Illimity, la banca delle pmi fondata da Corrado Passera, ha collocato ieri un bond di tipo senior preferred con scadenza nel 2027 per un importo di 300 milioni di euro. In avvio di asta, l'emissione rendeva 275 punti sopra il tasso midswap a tre anni (3,16%), quindi viaggiava in area 5,91% per poi stringere a 265 punti grazie ad una richiesta, da parte degli investitori istituzionali, per oltre 400 milioni di euro.
Il prezzo di collocamento a 99,815 porta a rendere il bond il 5,819%, con una cedola annuale attesa del 5,75%. Per fare un confronto, il Btp a 10 anni rende il 3,85%. Il taglio minimo di investimento è di 100.000 euro (codice Isin XS2830523895), bookrunners del collocamento sono stati Bnp Paribas, Imi (Intesa Sanpaolo), NatWest Markets, Santander e Ubs.

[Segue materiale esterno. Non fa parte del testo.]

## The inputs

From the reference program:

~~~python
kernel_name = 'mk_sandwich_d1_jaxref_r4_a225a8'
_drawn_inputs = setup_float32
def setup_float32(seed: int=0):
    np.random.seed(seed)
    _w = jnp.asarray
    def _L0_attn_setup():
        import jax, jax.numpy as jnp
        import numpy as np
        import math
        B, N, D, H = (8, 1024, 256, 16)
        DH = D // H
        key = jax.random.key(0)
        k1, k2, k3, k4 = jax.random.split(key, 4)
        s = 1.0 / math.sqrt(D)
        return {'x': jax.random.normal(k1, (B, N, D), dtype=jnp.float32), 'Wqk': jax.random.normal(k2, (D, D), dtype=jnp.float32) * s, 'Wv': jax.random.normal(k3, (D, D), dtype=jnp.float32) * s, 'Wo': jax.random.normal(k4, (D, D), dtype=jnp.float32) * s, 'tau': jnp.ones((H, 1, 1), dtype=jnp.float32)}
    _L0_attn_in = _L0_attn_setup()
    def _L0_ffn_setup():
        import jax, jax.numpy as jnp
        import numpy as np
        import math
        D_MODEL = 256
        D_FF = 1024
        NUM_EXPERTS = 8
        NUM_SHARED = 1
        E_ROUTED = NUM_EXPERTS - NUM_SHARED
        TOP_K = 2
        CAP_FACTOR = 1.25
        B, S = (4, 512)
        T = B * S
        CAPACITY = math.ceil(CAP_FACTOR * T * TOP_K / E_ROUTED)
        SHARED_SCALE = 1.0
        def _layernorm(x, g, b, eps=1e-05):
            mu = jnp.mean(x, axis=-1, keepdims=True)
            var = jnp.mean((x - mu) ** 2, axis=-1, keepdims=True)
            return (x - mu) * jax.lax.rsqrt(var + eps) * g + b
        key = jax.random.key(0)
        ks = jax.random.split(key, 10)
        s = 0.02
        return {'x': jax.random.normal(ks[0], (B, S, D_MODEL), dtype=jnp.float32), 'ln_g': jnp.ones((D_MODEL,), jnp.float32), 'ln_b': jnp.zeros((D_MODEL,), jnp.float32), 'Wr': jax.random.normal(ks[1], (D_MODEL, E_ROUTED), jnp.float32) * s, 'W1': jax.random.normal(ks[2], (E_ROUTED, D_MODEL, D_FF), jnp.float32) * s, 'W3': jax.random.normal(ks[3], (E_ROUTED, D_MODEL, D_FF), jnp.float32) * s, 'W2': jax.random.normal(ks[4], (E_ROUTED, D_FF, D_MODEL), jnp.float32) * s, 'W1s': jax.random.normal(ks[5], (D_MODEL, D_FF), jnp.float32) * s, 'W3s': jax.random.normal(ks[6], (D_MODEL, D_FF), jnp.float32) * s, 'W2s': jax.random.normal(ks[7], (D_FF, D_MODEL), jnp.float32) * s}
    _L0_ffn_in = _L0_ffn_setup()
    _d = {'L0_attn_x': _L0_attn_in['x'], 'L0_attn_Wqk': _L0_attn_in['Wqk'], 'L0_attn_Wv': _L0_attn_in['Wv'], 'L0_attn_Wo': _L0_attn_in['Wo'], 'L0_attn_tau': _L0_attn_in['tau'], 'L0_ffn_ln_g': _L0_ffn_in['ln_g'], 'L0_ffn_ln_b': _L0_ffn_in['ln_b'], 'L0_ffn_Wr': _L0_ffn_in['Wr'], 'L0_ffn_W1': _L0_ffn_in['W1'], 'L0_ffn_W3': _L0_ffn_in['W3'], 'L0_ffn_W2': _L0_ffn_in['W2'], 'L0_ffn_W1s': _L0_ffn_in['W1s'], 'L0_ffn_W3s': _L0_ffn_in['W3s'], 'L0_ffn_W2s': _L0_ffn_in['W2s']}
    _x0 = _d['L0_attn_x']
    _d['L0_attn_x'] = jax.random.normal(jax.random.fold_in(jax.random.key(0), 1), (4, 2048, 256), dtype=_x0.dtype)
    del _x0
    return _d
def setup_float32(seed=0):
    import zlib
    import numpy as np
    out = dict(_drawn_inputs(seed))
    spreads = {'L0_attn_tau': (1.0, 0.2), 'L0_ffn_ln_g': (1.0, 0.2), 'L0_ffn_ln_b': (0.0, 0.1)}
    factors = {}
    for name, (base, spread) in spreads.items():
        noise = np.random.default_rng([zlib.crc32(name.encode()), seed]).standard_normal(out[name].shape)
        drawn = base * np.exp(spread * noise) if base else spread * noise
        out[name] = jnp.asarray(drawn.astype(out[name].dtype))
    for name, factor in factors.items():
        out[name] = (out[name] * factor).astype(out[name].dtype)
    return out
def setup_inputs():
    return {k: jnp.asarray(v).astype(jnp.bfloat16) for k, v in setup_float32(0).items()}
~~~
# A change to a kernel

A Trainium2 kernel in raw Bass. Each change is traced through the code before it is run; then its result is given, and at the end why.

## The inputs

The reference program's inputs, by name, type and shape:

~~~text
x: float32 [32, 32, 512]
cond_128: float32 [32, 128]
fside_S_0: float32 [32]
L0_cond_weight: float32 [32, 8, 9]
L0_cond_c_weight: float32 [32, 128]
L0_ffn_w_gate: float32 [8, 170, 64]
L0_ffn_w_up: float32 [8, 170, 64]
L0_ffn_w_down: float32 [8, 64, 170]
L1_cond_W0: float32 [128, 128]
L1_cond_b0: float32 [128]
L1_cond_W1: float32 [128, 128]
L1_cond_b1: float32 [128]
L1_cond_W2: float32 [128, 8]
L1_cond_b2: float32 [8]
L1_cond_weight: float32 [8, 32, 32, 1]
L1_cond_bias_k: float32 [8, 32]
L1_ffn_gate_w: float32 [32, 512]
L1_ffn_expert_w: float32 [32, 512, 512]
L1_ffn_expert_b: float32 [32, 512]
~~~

Giacomo Alessi, analista obbligazionario di Finint Private Bank, ha sottolineato a milanofinanza.it che «il nuovo bond è un senior preferred (protezione massima) con scadenza triennale che ha ricevuto un rating Ba1 da Moody's, ovvero il livello più alto del segmento High Yield e rispecchia la sostenibilità di un istituto solido in termini di crescita e business model. Va segnalato che, in generale, il settore Npl è quello che ha sofferto di più in questo periodo, con diversi player del comparto in difficoltà, fatto che ha imposto alla banca di deviare il focus dai non performing». Malgrado questo, prosegue Alessi, «Illimity continua a crescere sotto ogni metrica e ha chiuso il primo trimestre con un utile netto di 10,8 milioni, in aumento del 38%, un Cet 1 al 14,9% e un Total capital ratio al 19%. Numeri che la rendono ben capitalizzata anche se dal mercato azionario arrivano notizie meno brillanti con una performance del titolo in calo di circa l'11% da inizio anno». (riproduzione riservata)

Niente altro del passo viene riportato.